The next school day, Jack is called into the dean’s office to discuss what took place. He denies everything, and Dean Whitman has more important things to attend to. The dean announces to the school that there are discussions taking place about a possible merger with St. Matthews. Vince, Ryan’s boyfriend, is a student at St. Matthews and knows Leo and Sean broke Ryan’s leg fleeing from the fight. The boys try to figure out how they can navigate this possible merger and not get killed by Vince.

Leo has to navigate a high school crush for his Italian teacher, Ms. Kerpial, while ignoring advances from Ryan, who doesn’t know he broke her leg. Sean must balance his time with his girlfriend Jess while making sure his friends don’t get killed by Vince. Jack is seeking the attention of any girl who will take him seriously.

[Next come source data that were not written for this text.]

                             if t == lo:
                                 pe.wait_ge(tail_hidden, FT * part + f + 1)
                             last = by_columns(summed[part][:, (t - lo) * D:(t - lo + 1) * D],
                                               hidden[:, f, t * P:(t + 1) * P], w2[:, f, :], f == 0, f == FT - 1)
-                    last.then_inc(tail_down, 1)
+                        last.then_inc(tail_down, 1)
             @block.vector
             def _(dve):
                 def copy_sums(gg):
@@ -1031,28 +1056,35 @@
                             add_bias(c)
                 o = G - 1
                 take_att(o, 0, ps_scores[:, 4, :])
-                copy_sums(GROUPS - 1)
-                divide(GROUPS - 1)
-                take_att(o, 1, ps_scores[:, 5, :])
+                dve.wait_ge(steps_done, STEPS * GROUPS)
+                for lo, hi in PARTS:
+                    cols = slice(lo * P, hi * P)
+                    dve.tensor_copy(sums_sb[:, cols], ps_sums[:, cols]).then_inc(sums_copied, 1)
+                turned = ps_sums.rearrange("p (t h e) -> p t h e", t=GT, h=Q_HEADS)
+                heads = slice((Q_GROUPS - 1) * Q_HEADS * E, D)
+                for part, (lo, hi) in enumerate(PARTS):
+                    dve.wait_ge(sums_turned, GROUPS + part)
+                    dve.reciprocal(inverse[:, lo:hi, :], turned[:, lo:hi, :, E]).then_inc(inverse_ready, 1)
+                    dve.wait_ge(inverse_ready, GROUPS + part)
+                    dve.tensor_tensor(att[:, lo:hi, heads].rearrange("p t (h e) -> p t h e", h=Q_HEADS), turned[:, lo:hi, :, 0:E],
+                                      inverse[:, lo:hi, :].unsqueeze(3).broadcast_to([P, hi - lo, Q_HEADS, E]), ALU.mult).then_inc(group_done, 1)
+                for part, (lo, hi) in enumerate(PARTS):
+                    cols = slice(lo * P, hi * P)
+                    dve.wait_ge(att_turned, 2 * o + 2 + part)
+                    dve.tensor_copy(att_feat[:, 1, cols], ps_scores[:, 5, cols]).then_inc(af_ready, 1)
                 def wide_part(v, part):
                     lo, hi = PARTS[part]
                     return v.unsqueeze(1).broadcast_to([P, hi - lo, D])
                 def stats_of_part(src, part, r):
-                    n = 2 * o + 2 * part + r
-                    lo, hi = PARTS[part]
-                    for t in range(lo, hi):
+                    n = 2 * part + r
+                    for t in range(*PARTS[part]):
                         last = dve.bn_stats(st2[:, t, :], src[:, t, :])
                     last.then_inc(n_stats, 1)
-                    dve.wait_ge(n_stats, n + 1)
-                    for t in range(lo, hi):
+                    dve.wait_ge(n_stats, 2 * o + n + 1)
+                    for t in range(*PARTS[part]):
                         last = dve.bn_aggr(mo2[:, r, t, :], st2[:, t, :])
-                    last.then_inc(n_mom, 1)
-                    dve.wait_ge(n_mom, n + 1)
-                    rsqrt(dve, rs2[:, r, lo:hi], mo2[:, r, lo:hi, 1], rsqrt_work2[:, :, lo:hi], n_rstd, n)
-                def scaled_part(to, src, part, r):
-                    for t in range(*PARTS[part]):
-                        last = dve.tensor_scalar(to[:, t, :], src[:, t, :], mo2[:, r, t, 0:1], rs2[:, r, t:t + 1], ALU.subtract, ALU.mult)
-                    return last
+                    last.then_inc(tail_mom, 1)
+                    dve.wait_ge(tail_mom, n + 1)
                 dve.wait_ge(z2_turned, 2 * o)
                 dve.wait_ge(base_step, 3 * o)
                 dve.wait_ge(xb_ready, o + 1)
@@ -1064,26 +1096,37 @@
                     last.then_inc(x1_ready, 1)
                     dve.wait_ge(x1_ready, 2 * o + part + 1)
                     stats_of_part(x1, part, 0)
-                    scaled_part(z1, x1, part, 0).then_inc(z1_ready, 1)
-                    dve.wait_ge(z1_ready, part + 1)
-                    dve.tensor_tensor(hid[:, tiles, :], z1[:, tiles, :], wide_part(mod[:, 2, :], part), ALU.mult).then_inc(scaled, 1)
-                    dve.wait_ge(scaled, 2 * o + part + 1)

The boys try to hide out from Vince at a party, but he finds them. Sean abandons Jess to try to protect his friends. A pursuit ensues, and Vince and his gang, "The Wrecking Crew", catch the boys and beat them up. They are rescued by a retired neighbor, Mr. Podkowa, who they had previously taunted. Vince decides to tell all after getting caught. He reveals he was in a relationship with Ms. Kerpial, who gets arrested for child molestation. He also reveals to Ryan that Leo broke her leg. Jess and Sean break up. The boys are left single, but still have their friendship.

==Cast==
- Rudy Pankow as Leo Grecco
- Khalil Everage as Sean
- Ryan Ashton as Jack Nozak
- Indiana Massara as Jess
- Ashley Nicole Williams as Ryan
- Anna Maiche as Ms. Kerpial
- Blaine Maye as Vince
- Greg Davis Jr. as Dean Whitman
- Nicholas Turturro as Coach Krieger
- Mike Starr as Mr. Podkowa
- Hope Quattrocki as Caitlyn
- Nicholas Turturro III as Evan
- Adam Shalzi as Riggs
- Juno Yang as Tony
- Peter Siewerth as Mr. Marshall

==Production==
On June 10, 2021, it was announced that Pankow will star in the film. On June 29 that same year, it was announced that Everage and Massara joined the cast. Shot on the Northwest side of Chicago and surrounding suburbs where director Leo Milano grew up and attended school.

==Release==
The film was released in theaters, on demand and digital on July 7, 2023.

== Reception ==
On review aggregator Rotten Tomatoes, the film holds a score of 22% based on nine reviews, with an average rating of 4.7/10. Brian Orndorf of Blu-ray.com said that "there are spirited moments in the picture, but the endeavor as a whole is uneven, lacking inspired goofiness and a deeper, more human feel for the characters."